Source records:
○ ○ ○ ○

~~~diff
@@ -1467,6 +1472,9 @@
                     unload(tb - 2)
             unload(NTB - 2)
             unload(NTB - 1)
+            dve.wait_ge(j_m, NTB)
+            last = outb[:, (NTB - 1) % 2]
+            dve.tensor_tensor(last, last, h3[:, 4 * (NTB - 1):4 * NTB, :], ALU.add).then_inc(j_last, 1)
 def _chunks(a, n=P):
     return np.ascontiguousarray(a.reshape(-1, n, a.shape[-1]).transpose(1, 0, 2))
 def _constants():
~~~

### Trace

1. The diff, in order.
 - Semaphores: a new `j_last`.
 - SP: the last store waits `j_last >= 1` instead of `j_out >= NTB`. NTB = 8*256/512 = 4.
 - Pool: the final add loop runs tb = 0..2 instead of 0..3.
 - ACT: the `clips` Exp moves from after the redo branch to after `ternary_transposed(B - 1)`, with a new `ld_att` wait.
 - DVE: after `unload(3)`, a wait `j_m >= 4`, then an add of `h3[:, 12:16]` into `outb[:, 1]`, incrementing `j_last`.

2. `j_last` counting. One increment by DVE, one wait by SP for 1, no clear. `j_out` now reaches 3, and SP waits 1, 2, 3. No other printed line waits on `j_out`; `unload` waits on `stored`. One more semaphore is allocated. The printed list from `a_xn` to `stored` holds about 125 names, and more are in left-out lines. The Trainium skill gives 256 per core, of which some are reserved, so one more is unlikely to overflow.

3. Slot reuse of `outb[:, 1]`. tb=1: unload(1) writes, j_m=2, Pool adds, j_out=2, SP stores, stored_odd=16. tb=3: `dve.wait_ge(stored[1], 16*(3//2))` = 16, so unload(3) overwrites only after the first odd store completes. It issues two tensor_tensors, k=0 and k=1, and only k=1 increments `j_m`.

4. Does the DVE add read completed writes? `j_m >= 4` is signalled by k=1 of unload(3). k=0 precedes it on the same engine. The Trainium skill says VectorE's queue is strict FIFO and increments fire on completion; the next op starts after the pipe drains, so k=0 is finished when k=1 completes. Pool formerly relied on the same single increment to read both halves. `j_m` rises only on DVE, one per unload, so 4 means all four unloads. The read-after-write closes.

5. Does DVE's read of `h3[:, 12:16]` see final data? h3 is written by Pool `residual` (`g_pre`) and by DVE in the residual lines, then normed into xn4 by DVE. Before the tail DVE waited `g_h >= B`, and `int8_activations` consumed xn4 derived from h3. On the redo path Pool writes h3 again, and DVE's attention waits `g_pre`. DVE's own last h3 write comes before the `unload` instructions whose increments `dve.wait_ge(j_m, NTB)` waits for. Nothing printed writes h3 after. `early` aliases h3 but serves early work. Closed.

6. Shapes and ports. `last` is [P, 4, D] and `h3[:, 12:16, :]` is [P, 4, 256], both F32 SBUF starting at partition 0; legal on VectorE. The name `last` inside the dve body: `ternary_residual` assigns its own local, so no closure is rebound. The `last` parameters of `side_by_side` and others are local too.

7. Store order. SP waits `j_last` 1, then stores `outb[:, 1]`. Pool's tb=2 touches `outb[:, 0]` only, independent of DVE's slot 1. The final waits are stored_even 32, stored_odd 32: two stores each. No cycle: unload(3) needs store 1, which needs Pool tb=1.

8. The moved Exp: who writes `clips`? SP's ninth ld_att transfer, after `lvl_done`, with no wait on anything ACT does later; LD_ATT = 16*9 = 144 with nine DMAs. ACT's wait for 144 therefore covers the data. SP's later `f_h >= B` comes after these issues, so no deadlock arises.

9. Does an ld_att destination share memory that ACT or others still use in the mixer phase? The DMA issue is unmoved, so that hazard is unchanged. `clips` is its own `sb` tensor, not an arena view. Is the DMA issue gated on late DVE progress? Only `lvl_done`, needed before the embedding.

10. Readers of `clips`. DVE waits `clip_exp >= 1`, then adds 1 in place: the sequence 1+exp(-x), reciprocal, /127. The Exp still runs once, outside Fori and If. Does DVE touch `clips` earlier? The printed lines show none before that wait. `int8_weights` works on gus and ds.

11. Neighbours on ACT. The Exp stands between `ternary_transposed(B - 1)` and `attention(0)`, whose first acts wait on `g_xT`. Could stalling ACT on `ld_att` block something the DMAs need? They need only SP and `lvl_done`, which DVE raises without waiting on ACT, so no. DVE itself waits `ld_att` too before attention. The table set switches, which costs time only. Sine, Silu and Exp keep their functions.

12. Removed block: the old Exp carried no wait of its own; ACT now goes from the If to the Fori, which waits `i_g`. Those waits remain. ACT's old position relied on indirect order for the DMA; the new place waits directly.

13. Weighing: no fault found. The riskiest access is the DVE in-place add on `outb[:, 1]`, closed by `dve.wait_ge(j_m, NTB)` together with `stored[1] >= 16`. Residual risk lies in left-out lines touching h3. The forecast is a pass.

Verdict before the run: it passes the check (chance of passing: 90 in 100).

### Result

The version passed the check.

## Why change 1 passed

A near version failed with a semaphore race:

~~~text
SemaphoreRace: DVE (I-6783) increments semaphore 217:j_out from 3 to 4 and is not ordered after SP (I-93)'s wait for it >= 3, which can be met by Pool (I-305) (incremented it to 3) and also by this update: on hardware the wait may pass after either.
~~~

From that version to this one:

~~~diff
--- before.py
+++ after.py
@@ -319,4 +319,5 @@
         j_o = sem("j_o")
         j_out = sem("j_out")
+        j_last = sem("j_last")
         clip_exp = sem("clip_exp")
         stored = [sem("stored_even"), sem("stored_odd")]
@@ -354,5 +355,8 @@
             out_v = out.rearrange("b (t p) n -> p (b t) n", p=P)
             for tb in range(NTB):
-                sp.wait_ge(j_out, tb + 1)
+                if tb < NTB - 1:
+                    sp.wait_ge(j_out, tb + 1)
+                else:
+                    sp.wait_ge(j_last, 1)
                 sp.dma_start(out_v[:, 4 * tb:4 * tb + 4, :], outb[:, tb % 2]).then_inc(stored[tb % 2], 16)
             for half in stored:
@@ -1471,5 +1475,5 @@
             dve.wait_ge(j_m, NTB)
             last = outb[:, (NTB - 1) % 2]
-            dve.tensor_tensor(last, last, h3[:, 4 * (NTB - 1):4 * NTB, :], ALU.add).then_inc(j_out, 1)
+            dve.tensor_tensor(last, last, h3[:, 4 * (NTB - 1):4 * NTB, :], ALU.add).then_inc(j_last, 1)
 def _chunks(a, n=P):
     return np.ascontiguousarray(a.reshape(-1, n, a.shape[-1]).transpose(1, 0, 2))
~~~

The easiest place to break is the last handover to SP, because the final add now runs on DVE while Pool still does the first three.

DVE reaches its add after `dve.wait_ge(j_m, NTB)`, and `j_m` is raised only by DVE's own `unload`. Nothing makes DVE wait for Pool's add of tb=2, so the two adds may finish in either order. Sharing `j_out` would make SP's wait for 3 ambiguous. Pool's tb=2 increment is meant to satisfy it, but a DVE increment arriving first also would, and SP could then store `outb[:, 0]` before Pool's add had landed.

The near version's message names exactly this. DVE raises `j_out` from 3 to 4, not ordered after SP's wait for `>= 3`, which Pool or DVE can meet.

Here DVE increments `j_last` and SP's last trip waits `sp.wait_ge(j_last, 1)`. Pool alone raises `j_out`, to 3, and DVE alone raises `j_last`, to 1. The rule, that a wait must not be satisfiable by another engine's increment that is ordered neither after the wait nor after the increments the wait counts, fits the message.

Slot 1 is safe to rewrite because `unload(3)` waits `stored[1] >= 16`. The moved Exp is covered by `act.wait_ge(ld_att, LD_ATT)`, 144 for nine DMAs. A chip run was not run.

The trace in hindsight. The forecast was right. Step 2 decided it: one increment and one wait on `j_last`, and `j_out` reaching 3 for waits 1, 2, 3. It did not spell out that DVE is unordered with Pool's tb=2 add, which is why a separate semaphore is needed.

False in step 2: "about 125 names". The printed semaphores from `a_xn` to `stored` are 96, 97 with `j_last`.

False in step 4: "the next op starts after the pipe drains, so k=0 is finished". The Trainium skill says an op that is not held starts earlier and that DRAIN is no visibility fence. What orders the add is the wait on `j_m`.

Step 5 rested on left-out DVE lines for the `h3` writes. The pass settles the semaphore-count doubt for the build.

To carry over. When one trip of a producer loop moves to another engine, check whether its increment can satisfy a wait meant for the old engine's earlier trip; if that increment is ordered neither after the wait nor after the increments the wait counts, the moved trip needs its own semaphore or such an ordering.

○ ○ ○ ○

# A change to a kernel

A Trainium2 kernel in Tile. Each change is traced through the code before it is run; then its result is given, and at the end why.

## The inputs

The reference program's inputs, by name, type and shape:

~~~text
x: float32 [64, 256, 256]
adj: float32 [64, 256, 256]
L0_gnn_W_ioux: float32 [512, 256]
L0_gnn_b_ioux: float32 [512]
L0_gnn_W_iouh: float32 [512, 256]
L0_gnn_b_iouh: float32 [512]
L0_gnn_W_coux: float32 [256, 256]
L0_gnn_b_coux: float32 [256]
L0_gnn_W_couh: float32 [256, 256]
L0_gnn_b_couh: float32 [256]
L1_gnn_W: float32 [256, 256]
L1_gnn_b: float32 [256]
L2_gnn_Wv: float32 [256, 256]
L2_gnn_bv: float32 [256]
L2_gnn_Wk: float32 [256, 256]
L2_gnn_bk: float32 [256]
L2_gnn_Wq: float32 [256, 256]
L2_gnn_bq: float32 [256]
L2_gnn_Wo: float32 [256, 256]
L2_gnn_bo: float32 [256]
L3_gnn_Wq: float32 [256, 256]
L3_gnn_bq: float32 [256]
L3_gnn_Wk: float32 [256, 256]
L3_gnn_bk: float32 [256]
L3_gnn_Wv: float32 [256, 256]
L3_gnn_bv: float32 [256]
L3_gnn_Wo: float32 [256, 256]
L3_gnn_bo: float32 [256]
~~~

○ ○ ○ ○

→ **TASK STATEMENT**
Please write out, exactly as they appear above, only the lines in the stretch from the line with "5. Does DVE's" through the line with "9. Does an ld_att".

→ **RESULT OF THIS EXERCISE**
5. Does DVE's read of `h3[:, 12:16]` see final data? h3 is written by Pool `residual` (`g_pre`) and by DVE in the residual lines, then normed into xn4 by DVE. Before the tail DVE waited `g_h >= B`, and `int8_activations` consumed xn4 derived from h3. On the redo path Pool writes h3 again, and DVE's attention waits `g_pre`. DVE's own last h3 write comes before the `unload` instructions whose increments `dve.wait_ge(j_m, NTB)` waits for. Nothing printed writes h3 after. `early` aliases h3 but serves early work. Closed.

6. Shapes and ports. `last` is [P, 4, D] and `h3[:, 12:16, :]` is [P, 4, 256], both F32 SBUF starting at partition 0; legal on VectorE. The name `last` inside the dve body: `ternary_residual` assigns its own local, so no closure is rebound. The `last` parameters of `side_by_side` and others are local too.

7. Store order. SP waits `j_last` 1, then stores `outb[:, 1]`. Pool's tb=2 touches `outb[:, 0]` only, independent of DVE's slot 1. The final waits are stored_even 32, stored_odd 32: two stores each. No cycle: unload(3) needs store 1, which needs Pool tb=1.

8. The moved Exp: who writes `clips`? SP's ninth ld_att transfer, after `lvl_done`, with no wait on anything ACT does later; LD_ATT = 16*9 = 144 with nine DMAs. ACT's wait for 144 therefore covers the data. SP's later `f_h >= B` comes after these issues, so no deadlock arises.

9. Does an ld_att destination share memory that ACT or others still use in the mixer phase? The DMA issue is unmoved, so that hazard is unchanged. `clips` is its own `sb` tensor, not an arena view. Is the DMA issue gated on late DVE progress? Only `lvl_done`, needed before the embedding.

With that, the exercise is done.